The experience of detention itself is painful, regardless of whether in a prison or a detention centre.  One asylum seeker interviewed by PRT in prison said:

“If I did a crime, I’d accept this place.  But I’m not accused of a crime.  There’s 23 hour lock up.  I feel like an animal.  In the cell I feel like a dead man, like I’ve been destroyed.”


Key recommendations from the interim findings include

• The detention of asylum seekers should be avoided at all costs.  As stated by the government, detention should only be used at the end of the asylum process, prior to removal, and where there is a definite (not assumed) risk of absconding.

• Take all asylum seekers out of prison accommodation by an agreed date with no extensions to that date.

• Local prisons should never be used for the detention of asylum seekers who have committed no crime, and have not been charged with or convicted of any crime.


• Any decision to detain, in accordance with international human rights obligations, should be subject to proper and independent judicial oversight.
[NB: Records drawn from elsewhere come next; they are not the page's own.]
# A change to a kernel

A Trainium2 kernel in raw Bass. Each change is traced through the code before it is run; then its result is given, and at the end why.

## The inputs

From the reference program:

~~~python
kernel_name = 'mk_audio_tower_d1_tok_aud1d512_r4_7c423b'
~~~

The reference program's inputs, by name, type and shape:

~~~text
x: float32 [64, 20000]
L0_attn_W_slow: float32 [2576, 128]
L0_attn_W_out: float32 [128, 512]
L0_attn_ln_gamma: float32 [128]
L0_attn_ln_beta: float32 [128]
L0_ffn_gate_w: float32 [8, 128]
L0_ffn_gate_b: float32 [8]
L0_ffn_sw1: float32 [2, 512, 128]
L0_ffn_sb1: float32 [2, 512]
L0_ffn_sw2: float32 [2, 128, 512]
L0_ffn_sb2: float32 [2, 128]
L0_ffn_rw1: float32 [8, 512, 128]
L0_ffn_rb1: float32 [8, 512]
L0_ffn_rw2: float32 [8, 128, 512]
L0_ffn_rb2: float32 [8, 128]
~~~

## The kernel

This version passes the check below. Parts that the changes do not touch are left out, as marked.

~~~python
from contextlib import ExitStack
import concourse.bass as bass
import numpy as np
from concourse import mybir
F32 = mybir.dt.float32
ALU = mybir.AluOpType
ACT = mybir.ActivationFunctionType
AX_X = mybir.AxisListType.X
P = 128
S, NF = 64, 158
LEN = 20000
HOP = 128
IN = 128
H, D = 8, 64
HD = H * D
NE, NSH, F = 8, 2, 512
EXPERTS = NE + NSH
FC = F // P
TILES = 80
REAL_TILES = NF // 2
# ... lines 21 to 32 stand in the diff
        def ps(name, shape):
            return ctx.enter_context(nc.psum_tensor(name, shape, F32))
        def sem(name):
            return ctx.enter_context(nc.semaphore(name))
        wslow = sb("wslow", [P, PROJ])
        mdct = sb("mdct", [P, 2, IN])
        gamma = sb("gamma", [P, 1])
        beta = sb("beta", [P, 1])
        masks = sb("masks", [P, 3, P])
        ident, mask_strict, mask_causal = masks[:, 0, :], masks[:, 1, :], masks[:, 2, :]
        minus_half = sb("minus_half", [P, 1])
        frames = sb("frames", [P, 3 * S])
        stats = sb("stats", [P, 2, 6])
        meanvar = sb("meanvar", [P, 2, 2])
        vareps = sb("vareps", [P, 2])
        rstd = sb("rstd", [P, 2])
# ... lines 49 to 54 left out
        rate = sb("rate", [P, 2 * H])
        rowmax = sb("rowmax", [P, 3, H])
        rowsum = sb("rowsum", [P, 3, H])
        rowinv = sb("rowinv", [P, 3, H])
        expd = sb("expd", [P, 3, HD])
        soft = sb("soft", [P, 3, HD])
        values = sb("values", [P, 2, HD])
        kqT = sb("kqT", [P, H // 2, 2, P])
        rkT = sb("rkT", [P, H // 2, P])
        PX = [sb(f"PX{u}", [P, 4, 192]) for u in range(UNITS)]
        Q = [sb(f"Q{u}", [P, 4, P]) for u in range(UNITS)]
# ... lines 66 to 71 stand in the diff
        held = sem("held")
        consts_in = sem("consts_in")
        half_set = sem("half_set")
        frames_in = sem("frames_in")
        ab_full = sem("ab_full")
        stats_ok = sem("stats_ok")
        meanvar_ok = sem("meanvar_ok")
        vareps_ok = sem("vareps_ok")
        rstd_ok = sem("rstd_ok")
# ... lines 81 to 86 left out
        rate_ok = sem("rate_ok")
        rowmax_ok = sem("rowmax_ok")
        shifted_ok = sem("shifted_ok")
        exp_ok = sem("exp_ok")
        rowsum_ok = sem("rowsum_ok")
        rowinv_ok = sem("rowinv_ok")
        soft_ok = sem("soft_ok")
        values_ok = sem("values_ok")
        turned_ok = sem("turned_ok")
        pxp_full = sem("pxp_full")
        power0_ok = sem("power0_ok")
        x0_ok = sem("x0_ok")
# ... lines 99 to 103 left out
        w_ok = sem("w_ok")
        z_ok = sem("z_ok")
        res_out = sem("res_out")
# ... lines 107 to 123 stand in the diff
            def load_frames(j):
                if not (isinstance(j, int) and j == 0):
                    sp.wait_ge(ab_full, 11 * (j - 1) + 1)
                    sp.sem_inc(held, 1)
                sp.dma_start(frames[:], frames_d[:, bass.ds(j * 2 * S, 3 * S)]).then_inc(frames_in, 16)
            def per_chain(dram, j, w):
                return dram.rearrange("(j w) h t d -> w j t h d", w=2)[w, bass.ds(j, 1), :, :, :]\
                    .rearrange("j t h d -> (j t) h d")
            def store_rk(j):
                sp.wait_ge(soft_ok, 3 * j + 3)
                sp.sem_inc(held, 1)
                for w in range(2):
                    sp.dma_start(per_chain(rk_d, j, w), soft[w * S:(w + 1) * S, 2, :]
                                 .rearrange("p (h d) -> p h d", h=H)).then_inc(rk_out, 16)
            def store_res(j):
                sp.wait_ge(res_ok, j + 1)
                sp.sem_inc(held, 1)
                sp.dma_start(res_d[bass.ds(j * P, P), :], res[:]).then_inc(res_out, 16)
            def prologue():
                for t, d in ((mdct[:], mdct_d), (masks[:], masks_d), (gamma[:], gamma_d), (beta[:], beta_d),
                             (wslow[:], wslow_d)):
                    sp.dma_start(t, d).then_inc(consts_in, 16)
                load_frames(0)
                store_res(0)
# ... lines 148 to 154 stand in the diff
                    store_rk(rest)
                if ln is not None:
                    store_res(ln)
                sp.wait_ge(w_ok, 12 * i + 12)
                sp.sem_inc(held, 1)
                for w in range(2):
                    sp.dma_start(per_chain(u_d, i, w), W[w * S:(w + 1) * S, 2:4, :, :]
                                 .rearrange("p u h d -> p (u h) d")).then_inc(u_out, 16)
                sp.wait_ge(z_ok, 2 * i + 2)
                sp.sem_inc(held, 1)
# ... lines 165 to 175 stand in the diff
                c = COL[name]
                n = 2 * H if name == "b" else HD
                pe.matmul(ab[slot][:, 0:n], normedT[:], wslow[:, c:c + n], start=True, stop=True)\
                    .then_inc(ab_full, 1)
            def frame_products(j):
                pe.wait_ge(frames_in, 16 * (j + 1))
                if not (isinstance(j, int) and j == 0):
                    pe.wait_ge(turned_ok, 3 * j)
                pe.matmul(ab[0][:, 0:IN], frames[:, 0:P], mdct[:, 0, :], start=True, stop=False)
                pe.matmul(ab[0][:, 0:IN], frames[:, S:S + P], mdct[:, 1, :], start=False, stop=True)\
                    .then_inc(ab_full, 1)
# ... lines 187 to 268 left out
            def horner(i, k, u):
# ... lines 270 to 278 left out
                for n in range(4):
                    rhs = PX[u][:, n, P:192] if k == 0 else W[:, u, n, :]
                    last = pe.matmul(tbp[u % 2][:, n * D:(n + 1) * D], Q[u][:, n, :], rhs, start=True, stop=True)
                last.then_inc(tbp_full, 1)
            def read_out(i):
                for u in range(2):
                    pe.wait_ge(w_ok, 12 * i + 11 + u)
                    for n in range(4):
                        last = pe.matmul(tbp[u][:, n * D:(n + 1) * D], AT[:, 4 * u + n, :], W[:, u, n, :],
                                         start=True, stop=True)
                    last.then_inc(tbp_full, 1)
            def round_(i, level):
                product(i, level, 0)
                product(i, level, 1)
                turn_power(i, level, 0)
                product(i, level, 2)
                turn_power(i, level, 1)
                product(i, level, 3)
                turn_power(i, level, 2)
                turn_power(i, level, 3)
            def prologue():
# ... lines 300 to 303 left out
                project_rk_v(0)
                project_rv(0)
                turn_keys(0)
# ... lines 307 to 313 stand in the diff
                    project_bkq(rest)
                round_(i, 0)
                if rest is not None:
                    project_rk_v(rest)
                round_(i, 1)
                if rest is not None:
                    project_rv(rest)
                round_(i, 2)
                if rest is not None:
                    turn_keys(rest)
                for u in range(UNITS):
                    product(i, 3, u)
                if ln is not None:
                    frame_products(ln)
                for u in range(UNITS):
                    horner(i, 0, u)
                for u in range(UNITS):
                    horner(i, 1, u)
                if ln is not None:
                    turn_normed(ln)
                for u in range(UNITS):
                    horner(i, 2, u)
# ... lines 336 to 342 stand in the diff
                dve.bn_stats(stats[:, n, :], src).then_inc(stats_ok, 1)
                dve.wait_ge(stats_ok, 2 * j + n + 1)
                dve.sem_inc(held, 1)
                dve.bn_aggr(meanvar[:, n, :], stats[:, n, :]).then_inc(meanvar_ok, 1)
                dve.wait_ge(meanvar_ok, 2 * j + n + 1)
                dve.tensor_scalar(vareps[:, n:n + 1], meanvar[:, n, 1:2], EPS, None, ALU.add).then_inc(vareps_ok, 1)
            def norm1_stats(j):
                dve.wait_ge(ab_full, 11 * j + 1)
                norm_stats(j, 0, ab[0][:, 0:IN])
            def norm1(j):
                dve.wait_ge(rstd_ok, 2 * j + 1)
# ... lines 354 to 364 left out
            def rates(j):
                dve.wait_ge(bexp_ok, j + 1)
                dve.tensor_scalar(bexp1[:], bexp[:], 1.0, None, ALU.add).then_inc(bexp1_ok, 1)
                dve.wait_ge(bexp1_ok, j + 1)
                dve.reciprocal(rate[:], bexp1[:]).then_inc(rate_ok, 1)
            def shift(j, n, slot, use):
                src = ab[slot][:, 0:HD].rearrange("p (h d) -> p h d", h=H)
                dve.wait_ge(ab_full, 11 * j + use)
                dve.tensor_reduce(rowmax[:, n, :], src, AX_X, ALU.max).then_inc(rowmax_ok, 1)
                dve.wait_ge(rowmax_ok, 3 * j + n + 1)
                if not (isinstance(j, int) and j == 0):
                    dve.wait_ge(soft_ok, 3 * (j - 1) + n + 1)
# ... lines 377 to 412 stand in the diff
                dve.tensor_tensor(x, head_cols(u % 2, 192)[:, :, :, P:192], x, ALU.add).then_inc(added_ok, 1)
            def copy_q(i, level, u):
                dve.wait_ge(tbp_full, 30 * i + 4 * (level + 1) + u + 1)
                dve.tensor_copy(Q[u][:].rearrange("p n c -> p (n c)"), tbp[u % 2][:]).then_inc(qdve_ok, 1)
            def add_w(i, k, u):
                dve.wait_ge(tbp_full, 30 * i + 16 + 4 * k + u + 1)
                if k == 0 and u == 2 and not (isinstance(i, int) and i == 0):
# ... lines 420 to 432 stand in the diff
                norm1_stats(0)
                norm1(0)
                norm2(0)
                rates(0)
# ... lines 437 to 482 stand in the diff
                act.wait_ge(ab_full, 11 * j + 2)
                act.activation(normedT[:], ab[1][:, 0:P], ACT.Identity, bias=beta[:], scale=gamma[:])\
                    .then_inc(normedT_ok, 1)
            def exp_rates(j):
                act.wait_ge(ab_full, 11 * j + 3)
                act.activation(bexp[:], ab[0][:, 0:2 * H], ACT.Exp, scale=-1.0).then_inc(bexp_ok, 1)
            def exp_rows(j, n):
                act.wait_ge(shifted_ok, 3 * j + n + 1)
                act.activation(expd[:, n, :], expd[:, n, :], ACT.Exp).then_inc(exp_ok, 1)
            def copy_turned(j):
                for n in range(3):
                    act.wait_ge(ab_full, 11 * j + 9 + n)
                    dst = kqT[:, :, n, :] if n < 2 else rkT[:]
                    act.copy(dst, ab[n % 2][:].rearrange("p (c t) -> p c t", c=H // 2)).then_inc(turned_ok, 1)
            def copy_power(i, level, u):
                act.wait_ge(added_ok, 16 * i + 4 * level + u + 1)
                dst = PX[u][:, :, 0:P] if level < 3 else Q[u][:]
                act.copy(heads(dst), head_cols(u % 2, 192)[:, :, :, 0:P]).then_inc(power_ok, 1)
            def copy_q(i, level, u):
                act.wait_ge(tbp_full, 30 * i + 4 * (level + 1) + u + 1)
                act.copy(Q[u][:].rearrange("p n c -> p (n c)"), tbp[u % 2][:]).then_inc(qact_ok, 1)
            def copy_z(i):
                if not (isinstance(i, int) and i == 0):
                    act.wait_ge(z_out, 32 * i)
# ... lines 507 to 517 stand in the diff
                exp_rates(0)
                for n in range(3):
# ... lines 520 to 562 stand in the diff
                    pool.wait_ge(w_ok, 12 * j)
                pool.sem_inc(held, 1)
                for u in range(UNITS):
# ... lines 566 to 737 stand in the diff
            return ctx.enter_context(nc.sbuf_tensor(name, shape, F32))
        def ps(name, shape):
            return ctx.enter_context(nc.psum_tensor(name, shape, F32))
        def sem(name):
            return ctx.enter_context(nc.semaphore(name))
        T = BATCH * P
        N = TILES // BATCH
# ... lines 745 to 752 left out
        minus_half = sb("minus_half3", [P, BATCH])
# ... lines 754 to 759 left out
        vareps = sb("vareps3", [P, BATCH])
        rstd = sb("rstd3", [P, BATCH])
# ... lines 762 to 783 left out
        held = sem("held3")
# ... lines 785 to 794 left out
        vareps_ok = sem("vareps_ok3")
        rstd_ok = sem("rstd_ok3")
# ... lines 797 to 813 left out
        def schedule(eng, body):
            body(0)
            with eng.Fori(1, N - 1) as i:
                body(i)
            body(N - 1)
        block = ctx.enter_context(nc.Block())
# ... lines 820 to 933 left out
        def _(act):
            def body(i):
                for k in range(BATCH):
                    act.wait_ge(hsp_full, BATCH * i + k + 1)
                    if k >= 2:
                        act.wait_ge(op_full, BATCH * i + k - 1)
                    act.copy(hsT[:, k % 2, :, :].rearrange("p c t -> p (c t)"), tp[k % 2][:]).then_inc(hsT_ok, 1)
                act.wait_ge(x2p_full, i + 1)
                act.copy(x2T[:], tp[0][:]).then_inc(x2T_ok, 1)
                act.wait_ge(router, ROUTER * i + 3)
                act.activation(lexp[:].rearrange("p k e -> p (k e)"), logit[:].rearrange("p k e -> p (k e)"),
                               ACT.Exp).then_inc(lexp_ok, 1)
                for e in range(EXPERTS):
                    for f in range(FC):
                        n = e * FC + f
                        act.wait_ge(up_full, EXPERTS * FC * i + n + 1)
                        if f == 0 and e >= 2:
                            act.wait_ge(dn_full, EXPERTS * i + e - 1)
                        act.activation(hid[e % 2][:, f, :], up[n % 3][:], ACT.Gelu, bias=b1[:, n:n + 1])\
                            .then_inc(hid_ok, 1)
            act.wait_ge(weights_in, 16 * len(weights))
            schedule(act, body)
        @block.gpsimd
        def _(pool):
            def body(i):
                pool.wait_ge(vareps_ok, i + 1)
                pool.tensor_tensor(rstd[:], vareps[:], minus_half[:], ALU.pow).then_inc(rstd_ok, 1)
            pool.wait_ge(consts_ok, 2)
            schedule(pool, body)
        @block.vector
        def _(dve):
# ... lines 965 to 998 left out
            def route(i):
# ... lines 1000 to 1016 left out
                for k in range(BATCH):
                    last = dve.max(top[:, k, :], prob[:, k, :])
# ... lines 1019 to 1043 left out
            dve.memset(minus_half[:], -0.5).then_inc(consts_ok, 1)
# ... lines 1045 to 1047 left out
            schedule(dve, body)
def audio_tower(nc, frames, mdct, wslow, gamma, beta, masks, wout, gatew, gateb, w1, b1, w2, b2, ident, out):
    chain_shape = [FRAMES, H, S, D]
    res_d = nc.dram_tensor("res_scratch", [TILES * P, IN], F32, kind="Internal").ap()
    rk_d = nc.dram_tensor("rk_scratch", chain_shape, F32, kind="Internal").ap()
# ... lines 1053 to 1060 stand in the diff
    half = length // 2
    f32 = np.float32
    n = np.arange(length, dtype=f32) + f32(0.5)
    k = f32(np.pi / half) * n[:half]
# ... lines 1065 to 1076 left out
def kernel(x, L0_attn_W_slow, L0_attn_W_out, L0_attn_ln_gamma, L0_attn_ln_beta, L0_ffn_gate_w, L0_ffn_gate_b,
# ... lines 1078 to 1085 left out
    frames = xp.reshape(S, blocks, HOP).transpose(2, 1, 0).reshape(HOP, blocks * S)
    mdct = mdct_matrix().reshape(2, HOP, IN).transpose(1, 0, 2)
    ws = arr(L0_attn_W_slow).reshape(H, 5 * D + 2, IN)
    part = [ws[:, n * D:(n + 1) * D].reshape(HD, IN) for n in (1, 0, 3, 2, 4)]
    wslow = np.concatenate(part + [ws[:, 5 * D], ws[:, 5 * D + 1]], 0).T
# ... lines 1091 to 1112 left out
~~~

• The Bail provisions of the Immigration and Asylum Act 1999 should  be implemented as soon as possible.

• Detention centre rules should apply in any setting where asylum seekers are currently held.


Speaking today, Juliet Lyon, the director of the Prison Reform Trust.

“For a so-called civilized country, in our treatment of asylum seekers, we have behaved in a profoundly uncivilized way.  There has been no justice or fairness in imprisoning people without trial, or in holding people under restrictive remand conditions when they are not in fact on remand.  The practice of imprisoning asylum seekers places an unacceptable strain on a public service already stretched to breaking point by prison overcrowding.”